The focus is therefore on whether the chambers judge properly identified the common law test in the context of discriminatory tax treatment and her application of the test to the MSA. If the common law test is as argued by the appellants – that discriminatory tax treatment must be expressly provided for in the statute – the appeal must be allowed, the General Council conceding no express authorization is found in the MSA. If the common law test allows for administrative discrimination by necessary inference, the legislation must be carefully examined to determine that necessary inference (at paras. 29-30; see also Restaurants Canada c. Ville de Montréal, 2021 QCCA 1639, at para. 24).

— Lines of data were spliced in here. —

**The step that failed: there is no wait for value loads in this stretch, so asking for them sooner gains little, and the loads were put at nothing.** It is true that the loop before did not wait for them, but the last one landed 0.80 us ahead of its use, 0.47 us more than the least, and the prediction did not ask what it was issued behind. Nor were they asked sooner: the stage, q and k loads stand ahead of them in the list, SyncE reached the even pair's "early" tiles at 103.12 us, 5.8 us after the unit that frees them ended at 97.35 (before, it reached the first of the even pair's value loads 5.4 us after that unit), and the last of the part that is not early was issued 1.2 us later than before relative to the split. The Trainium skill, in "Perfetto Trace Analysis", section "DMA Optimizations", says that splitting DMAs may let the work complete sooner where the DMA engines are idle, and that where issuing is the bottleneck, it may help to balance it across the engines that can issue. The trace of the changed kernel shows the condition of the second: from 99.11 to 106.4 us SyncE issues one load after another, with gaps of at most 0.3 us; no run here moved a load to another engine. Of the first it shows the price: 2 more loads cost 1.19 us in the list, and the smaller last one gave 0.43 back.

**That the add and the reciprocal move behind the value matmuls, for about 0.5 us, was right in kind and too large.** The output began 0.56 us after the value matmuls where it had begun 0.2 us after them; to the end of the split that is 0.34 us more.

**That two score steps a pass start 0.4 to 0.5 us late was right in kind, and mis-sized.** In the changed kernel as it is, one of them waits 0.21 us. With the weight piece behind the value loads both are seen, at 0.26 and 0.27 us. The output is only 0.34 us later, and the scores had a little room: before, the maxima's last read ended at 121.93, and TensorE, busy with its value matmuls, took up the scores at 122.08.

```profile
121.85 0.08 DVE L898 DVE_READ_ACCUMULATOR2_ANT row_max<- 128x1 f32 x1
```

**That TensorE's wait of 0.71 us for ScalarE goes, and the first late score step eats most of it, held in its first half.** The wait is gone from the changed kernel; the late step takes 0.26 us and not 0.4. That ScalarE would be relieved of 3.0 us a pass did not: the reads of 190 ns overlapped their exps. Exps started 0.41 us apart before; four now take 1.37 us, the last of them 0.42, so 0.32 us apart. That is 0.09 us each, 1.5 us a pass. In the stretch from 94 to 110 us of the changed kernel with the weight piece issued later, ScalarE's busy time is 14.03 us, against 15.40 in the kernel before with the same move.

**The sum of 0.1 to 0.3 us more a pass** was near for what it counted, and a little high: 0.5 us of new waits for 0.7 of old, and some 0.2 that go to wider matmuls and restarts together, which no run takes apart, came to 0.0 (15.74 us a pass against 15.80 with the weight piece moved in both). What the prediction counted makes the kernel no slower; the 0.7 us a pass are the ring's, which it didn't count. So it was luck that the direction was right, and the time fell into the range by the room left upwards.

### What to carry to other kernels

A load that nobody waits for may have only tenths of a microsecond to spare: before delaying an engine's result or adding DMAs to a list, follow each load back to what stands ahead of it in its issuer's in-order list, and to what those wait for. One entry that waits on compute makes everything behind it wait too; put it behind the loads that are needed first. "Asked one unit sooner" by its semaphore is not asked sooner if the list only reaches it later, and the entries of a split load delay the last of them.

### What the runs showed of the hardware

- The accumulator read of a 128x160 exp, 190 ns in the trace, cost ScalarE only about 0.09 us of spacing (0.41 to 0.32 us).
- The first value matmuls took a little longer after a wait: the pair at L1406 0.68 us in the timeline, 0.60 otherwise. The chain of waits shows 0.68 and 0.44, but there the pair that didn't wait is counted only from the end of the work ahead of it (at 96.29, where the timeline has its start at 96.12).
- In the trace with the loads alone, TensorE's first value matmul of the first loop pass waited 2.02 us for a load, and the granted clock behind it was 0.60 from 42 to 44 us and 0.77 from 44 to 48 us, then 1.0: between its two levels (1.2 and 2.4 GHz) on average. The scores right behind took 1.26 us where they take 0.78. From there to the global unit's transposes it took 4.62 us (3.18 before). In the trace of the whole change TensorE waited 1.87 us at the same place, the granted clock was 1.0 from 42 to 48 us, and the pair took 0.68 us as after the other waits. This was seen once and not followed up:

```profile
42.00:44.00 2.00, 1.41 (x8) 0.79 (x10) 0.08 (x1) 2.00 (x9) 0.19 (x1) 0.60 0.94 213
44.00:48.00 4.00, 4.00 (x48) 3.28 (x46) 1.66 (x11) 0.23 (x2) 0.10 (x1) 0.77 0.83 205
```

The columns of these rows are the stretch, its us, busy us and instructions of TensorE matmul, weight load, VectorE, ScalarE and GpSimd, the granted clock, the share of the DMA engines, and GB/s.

I agree (and see further here).
Second, there was also an interesting issue in GSI about s. 360 of the Municipalities Act, which purports to oust judicial review of a by-law on the basis of unreasonableness. I addressed this point in my paper “Patent Unreasonableness After Vavilov“, where I suggested that the best way to approach such clauses is to treat them “as forming part of the applicable governing statutory scheme and indicating that municipalities have a wider margin of appreciation when making decisions” (p. 9): this analysis was adopted by the Alberta Court of Appeal in dealing with an analogous provision in Koebisch v. Rocky View (County), 2021 ABCA 265, at paras. 23-24.
By contrast, Caldwell JA concluded that the effect of s. 360 was to “immunise the broader reasonableness of a bylaw from judicial review” without precluding “vires review or challenges on grounds traditionally akin to vires review” (at para. 24). The cogency of this conclusion rests, however, on a distinction between vires review and unreasonableness that is (in my view) no longer tenable in light of Vavilov. The dominant view in the post-Vavilov jurisprudence is that vires review and review for unreasonableness have merged. The Supreme Court of Canada heard argument recently on this point in Auer and TransAlta and will provide a definitive answer in the near future.
Given his conclusion on the interpretation of s. 360, it is somewhat surprising that Caldwell JA went to address the reasonableness of the by-law. He did so on the basis that the question of whether the by-law was one that no reasonable body could have adopted was a question of vires (at para. 44). In my view, this is best classified as a question of substantive reasonableness. To my eye, therefore, Caldwell JA’s approach highlights the porousness of the boundary between reasonableness review and vires review and underscores the attraction of applying the unified approach to reasonableness review as set out in Vavilov.
This content has been updated on May 21, 2024 at 14:23.